Reliance Industries has exercised its 'call option' on the Rs 12 bn Panna-Mukta-Tapti (PMT) oil and gas receivables and pre-paid its entire dues to lenders ICICI and SBI.
The pre-payment exercise was prompted by easy liquidity conditions and firming up of crude oil prices in the international markets. A Relaince spokeperson has confirmed the pre-payment. The above move will result in reduction of around 300 basis points in interest costs for Reliance on Rs 12 bn which works out to Rs 3-4 m every year. The deal worth Rs 12 bn and having a maturity of 15 years was picked up by ICICI (Rs 10 bn) and SBI (Rs 2 bn). Banking sources informed the ET that the pre-payment was done through a combination of internal accruals and money raised in domestic markets at lower rates.
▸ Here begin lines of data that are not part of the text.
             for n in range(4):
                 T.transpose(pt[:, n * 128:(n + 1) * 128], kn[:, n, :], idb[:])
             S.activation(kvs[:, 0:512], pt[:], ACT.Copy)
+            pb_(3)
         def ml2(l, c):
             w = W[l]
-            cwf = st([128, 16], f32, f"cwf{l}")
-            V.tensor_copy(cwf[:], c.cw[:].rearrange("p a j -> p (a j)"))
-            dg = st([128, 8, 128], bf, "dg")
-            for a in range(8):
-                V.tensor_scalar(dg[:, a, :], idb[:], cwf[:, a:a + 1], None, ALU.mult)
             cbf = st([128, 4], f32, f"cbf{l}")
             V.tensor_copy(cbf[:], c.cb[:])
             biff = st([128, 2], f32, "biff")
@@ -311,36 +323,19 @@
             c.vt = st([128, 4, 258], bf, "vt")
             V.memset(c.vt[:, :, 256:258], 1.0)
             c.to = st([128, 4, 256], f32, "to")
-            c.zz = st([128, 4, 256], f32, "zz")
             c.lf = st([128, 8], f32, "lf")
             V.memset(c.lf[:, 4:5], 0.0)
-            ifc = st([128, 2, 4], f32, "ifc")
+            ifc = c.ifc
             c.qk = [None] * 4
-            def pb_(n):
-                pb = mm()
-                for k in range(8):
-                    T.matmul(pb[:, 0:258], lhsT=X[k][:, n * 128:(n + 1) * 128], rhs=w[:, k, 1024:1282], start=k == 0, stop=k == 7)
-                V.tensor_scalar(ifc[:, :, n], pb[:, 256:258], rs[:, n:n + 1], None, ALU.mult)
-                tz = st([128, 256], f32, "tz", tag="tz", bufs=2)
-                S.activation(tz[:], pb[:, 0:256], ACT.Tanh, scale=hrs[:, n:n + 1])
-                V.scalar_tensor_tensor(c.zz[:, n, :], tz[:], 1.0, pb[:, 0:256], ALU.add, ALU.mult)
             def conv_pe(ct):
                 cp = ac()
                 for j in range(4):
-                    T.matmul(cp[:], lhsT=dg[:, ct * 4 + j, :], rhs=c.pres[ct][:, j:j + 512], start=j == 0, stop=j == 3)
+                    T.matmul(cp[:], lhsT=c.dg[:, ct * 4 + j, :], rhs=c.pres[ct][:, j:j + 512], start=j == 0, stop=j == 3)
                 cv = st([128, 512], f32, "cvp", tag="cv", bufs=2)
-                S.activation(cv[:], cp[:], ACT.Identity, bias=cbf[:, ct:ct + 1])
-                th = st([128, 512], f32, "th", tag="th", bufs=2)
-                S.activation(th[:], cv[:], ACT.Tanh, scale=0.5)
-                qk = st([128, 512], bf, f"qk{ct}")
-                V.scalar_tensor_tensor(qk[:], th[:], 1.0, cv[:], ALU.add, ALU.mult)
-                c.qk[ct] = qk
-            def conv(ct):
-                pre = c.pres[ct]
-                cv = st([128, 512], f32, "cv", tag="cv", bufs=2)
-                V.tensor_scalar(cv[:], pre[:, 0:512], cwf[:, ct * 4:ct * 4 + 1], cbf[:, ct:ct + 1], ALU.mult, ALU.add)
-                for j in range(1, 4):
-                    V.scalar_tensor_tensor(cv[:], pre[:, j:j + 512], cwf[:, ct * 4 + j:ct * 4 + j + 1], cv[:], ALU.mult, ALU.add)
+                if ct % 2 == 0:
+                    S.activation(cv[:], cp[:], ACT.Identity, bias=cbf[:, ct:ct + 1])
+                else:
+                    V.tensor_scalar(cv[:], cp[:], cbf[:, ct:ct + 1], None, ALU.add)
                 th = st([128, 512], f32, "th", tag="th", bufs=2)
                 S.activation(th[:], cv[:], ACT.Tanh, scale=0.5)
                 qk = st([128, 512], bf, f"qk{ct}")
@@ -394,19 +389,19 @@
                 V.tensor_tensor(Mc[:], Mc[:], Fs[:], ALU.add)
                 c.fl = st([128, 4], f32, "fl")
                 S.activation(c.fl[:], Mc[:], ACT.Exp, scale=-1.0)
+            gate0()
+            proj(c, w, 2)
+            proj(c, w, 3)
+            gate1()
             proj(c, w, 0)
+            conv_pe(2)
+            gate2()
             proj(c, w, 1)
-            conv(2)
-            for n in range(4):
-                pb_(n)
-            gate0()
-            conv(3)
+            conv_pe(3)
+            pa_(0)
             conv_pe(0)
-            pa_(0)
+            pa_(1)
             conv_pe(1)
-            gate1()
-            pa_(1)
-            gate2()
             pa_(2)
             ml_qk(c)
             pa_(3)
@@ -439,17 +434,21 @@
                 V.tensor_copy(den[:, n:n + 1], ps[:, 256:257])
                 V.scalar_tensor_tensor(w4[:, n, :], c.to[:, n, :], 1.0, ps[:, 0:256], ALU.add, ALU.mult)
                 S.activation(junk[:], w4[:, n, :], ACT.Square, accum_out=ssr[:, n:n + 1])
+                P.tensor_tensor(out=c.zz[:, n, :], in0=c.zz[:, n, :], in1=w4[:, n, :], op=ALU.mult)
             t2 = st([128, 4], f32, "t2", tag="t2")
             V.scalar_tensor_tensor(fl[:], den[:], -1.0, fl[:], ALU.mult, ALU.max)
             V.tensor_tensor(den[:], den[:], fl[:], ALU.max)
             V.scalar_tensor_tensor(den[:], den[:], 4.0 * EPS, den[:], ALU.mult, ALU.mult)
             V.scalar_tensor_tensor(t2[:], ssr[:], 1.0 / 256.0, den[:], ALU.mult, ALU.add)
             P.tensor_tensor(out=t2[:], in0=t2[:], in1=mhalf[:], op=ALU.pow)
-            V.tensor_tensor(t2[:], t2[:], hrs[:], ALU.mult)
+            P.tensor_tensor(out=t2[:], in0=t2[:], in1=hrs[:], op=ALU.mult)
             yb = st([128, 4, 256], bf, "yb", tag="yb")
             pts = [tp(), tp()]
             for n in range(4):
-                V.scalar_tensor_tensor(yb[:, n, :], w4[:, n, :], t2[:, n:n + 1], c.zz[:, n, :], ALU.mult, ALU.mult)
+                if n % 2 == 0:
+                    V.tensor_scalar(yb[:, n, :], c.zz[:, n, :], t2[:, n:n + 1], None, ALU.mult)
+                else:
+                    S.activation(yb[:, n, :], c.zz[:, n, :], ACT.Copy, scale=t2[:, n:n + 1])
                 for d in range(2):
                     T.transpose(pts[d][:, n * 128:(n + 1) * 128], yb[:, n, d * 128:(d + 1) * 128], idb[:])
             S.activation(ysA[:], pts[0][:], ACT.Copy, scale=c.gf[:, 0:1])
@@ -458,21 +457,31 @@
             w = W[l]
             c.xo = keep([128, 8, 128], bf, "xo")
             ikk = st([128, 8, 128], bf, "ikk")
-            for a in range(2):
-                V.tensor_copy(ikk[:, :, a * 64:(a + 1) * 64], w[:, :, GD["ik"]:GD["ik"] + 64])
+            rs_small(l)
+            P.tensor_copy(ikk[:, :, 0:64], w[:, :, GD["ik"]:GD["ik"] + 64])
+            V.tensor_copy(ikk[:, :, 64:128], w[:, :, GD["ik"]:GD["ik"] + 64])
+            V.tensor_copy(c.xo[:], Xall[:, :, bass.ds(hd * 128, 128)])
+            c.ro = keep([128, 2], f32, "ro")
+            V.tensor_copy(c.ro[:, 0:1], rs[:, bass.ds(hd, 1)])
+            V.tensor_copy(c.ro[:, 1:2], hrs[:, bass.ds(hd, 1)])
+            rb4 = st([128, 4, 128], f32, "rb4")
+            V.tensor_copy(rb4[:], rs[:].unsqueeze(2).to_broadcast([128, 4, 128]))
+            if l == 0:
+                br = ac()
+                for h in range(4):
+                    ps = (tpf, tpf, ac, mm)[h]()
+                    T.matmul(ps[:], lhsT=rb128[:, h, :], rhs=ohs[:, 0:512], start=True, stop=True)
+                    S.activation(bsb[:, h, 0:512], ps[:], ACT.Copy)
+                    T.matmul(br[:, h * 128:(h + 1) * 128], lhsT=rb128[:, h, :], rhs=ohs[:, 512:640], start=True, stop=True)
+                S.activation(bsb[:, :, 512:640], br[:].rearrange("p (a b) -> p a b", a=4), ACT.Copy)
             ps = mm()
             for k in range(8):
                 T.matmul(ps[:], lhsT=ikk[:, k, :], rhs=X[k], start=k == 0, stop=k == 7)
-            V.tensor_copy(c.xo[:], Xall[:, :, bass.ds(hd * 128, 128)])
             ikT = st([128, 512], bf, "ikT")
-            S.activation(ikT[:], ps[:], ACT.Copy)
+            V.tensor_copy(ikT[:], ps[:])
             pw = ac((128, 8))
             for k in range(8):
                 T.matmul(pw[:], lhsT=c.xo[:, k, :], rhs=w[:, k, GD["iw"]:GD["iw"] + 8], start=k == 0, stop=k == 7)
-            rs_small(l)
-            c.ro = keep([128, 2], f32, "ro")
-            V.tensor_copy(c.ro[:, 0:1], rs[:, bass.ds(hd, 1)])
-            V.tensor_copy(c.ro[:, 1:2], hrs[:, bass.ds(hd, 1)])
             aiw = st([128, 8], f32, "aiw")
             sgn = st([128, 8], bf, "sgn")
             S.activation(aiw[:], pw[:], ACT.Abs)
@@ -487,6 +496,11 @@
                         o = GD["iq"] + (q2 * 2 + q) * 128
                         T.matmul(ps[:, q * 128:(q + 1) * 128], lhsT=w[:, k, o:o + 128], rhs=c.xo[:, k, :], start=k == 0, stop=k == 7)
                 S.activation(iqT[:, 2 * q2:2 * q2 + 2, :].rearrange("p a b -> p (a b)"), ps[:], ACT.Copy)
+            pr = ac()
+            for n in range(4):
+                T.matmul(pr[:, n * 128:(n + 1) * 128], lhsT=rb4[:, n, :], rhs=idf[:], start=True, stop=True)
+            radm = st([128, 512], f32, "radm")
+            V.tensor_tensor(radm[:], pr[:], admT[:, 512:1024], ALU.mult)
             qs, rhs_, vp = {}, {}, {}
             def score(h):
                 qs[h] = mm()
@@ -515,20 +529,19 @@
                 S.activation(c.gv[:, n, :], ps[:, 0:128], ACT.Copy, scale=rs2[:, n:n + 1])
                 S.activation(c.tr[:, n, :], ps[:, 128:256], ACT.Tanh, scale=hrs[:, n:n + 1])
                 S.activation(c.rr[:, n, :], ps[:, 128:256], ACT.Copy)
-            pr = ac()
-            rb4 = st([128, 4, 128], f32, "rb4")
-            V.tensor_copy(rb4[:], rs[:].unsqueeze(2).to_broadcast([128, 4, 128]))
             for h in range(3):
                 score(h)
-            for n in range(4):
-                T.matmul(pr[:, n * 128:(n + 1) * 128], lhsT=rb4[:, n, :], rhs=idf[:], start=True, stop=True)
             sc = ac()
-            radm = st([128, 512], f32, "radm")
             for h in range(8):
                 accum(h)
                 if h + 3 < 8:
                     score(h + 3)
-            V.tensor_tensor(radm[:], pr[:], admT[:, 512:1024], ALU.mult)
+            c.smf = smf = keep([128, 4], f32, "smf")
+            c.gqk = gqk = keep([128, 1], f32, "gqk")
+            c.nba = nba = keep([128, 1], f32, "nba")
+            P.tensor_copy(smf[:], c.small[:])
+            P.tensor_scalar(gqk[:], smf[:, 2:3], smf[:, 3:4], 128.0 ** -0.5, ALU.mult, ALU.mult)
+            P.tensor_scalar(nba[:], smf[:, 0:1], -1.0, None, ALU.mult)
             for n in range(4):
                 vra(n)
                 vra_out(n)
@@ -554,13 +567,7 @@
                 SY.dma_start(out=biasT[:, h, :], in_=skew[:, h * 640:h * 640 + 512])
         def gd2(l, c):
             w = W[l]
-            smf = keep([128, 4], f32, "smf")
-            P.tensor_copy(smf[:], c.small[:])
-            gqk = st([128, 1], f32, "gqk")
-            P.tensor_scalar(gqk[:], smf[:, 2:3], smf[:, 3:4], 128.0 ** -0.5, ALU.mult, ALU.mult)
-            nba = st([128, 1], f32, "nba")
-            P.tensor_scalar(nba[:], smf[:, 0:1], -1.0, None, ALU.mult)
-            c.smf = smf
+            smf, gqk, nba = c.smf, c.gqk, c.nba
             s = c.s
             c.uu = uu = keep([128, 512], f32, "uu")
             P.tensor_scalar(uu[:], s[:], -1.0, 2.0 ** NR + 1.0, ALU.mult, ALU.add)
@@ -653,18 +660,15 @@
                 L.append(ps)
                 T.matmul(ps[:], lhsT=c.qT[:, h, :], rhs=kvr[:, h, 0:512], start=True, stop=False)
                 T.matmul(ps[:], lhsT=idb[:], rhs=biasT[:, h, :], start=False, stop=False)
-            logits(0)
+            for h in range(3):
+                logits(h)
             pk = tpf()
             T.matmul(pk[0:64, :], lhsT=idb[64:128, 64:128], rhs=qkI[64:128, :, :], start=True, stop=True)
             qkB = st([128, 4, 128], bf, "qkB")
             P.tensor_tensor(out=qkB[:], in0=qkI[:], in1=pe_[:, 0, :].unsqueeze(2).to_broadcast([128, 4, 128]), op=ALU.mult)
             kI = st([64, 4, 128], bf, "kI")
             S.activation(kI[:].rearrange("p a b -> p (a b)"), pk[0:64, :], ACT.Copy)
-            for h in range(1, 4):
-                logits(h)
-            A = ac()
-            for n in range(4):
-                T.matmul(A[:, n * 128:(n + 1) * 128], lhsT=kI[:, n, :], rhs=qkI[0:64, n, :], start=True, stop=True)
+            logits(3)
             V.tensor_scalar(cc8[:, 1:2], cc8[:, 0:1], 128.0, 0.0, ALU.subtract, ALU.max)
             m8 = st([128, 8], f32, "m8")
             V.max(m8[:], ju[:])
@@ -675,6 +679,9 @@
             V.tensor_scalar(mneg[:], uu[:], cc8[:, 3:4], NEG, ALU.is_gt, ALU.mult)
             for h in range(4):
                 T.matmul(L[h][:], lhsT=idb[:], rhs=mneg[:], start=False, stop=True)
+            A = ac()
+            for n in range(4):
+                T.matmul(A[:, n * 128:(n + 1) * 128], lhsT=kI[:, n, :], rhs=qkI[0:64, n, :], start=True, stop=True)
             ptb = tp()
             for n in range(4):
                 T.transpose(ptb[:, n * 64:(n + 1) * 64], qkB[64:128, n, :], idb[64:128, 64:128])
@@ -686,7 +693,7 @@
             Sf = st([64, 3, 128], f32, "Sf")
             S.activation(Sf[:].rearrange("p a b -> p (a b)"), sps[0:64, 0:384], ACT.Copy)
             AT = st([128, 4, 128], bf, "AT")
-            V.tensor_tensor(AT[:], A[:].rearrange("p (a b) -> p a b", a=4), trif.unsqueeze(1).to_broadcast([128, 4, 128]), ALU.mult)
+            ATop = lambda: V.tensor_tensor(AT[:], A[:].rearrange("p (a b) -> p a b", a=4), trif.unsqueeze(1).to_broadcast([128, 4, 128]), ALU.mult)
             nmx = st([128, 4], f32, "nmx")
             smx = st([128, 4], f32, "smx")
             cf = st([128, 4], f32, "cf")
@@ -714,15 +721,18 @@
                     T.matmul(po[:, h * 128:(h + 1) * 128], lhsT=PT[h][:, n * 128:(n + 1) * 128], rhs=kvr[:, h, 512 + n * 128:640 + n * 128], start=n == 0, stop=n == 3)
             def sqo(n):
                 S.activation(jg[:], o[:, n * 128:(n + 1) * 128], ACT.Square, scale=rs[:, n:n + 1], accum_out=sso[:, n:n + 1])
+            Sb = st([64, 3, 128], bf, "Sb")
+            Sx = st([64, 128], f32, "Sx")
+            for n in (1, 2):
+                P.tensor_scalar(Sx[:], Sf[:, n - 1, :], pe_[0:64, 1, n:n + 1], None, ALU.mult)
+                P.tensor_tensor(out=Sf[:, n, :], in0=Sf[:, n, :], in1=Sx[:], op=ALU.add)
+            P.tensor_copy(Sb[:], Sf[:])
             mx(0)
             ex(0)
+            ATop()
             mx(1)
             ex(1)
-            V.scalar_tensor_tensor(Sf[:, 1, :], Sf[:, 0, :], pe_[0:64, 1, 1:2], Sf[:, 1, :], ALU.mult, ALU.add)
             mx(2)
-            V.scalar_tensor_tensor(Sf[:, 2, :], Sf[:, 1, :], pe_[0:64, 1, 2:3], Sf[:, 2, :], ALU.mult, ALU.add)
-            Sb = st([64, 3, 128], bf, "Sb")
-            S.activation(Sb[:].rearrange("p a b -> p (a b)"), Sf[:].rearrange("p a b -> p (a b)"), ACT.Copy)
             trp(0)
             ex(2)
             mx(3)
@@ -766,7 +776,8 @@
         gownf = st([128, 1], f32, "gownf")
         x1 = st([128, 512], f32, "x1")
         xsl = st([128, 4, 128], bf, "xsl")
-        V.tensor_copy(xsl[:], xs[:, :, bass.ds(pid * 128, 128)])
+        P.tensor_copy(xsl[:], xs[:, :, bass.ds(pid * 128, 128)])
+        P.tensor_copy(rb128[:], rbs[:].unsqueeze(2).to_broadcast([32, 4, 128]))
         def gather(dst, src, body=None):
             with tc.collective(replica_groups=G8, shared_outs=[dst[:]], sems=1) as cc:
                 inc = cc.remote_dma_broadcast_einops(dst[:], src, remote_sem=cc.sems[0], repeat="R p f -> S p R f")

Though the pre-payment sounds good for Relaince, it means bad news for ICICI and SBI who will now be straddled with Rs 12 bn of funds in an increasingly narrow high quality borrower's market.
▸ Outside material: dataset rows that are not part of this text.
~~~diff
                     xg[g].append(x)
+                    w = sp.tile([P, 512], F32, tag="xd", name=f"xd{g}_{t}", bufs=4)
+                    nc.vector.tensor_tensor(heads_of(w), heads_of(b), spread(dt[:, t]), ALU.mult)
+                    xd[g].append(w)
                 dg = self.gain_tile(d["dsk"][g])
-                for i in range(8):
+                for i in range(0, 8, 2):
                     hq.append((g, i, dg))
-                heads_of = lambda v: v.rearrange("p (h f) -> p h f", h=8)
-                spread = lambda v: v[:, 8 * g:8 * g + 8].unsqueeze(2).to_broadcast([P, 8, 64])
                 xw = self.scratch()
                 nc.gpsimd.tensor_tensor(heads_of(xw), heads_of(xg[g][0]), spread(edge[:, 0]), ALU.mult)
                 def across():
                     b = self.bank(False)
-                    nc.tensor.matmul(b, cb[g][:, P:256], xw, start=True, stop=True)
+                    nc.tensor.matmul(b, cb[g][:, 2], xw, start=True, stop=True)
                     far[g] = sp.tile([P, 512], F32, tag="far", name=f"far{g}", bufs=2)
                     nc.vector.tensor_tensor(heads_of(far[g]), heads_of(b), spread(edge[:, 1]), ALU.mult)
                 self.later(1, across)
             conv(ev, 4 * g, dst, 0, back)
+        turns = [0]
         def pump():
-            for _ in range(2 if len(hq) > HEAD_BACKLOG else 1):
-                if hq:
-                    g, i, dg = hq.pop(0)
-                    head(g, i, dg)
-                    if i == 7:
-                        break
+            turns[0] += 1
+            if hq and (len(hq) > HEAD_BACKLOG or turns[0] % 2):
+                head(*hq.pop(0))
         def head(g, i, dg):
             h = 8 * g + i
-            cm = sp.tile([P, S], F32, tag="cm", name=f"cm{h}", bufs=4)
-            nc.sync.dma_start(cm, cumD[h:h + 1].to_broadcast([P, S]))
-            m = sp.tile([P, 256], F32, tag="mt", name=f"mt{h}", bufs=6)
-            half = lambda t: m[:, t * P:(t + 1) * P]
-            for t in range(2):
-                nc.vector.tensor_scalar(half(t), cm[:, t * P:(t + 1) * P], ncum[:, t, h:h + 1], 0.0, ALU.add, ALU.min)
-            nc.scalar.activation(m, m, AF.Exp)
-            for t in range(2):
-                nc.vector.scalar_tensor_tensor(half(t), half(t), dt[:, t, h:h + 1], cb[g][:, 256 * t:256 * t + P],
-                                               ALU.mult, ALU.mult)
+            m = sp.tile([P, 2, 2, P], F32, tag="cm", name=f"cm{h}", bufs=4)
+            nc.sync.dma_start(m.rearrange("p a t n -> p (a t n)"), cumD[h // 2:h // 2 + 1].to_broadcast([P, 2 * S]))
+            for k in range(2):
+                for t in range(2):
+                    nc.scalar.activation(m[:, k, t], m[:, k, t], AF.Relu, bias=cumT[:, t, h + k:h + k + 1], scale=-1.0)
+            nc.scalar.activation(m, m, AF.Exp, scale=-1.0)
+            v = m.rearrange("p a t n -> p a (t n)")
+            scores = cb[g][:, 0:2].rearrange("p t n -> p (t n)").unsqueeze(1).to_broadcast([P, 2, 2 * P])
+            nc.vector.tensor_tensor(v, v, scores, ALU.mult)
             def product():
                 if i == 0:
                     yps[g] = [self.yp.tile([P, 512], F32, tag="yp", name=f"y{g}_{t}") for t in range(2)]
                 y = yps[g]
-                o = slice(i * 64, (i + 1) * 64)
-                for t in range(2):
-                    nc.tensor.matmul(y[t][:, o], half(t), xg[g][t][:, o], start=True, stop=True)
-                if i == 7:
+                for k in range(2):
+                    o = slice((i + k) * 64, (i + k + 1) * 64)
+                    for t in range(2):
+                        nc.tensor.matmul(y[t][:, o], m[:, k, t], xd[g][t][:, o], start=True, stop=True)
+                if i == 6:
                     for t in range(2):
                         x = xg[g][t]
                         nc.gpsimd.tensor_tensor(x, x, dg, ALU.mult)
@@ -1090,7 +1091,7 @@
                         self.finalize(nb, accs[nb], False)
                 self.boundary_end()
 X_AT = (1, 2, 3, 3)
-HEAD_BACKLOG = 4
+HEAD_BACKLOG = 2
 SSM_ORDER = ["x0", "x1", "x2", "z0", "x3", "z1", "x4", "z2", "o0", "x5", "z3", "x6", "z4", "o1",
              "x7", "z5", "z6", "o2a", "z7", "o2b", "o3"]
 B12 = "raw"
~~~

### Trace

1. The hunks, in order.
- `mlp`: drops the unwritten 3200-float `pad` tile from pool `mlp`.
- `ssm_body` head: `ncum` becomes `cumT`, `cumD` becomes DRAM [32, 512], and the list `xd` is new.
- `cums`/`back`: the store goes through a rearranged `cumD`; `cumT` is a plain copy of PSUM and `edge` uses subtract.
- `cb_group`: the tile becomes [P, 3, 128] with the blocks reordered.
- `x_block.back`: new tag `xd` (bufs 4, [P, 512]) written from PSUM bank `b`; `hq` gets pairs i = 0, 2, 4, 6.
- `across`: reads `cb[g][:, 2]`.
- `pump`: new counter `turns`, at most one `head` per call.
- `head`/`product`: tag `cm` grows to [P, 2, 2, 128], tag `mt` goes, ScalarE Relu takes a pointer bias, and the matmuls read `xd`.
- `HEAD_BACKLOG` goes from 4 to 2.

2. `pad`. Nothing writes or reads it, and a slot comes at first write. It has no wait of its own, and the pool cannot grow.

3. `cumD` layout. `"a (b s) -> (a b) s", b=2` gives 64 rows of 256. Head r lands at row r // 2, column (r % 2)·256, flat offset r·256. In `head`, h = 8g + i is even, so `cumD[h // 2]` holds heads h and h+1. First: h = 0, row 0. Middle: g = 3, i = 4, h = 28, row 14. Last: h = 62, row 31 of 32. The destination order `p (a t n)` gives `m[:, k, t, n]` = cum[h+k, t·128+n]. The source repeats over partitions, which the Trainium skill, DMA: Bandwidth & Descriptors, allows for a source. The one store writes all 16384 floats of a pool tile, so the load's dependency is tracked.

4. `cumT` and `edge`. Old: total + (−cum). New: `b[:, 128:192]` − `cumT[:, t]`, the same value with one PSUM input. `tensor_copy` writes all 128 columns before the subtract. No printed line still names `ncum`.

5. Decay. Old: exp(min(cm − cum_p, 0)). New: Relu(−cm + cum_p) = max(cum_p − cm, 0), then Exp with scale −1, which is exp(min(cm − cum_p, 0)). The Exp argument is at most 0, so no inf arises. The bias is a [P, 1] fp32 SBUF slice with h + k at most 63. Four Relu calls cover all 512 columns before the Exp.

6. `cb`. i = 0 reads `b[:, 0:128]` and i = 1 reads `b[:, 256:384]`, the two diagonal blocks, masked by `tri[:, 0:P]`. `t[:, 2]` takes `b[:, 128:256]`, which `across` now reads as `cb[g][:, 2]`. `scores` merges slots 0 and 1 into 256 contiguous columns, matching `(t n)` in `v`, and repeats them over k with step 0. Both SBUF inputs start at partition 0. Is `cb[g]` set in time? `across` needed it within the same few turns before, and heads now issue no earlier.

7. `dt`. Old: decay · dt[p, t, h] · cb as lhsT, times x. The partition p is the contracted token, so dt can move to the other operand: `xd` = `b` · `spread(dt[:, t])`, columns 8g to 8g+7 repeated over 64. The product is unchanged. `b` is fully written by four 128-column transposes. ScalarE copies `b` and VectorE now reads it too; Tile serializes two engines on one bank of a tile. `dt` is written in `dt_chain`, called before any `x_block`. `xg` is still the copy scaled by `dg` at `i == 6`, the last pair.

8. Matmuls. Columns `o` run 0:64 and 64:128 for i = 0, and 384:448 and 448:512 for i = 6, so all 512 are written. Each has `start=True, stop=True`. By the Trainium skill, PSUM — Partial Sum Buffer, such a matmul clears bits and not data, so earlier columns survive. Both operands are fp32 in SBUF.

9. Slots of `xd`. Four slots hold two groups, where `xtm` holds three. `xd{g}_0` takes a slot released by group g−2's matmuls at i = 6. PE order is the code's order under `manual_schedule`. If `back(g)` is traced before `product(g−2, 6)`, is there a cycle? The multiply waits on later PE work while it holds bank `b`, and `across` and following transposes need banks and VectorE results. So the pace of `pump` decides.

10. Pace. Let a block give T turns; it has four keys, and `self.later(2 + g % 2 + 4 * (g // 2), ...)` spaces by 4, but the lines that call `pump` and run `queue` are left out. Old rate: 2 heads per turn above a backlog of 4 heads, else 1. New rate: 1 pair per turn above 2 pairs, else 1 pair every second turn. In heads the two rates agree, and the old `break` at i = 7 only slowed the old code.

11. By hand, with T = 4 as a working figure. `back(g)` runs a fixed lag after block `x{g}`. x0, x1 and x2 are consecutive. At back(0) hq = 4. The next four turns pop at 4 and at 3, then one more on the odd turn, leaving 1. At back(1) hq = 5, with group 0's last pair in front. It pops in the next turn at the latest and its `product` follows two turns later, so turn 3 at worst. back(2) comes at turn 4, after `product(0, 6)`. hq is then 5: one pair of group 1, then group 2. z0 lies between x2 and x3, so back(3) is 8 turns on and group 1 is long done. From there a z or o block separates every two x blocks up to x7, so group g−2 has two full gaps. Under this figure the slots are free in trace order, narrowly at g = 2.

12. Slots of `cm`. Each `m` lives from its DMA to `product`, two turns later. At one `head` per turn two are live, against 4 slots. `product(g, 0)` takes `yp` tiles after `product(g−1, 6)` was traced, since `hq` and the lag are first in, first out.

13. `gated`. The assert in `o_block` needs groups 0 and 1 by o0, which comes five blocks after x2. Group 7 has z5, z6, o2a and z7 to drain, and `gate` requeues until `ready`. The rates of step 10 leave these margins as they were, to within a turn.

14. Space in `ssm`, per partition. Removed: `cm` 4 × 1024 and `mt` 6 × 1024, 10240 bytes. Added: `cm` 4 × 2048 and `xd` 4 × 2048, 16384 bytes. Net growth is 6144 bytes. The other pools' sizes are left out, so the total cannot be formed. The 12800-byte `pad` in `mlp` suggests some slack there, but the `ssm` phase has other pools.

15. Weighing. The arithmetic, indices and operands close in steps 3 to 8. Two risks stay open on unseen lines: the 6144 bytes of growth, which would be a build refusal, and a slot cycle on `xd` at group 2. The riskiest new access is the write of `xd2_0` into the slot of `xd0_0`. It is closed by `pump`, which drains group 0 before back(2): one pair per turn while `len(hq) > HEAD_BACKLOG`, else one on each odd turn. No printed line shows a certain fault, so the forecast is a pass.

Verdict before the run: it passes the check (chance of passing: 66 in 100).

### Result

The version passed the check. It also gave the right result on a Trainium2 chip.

Reliance had raised the quasi-equity PMT financing in an innovative deal last year. Inder the deal, the future PMT oil and gas receivables from Indian Oil and Gas Authority of India for a period of 15 years - who has committed to buy the proceeds from operations - has been assigned to a trust set up by ICICI by Reliance. Against this, Reliance received an upfront payment of RS 12 bn from the trust, which then issued monthly pass-through certificates to the investors (ICICI and SBI) at a discounted price.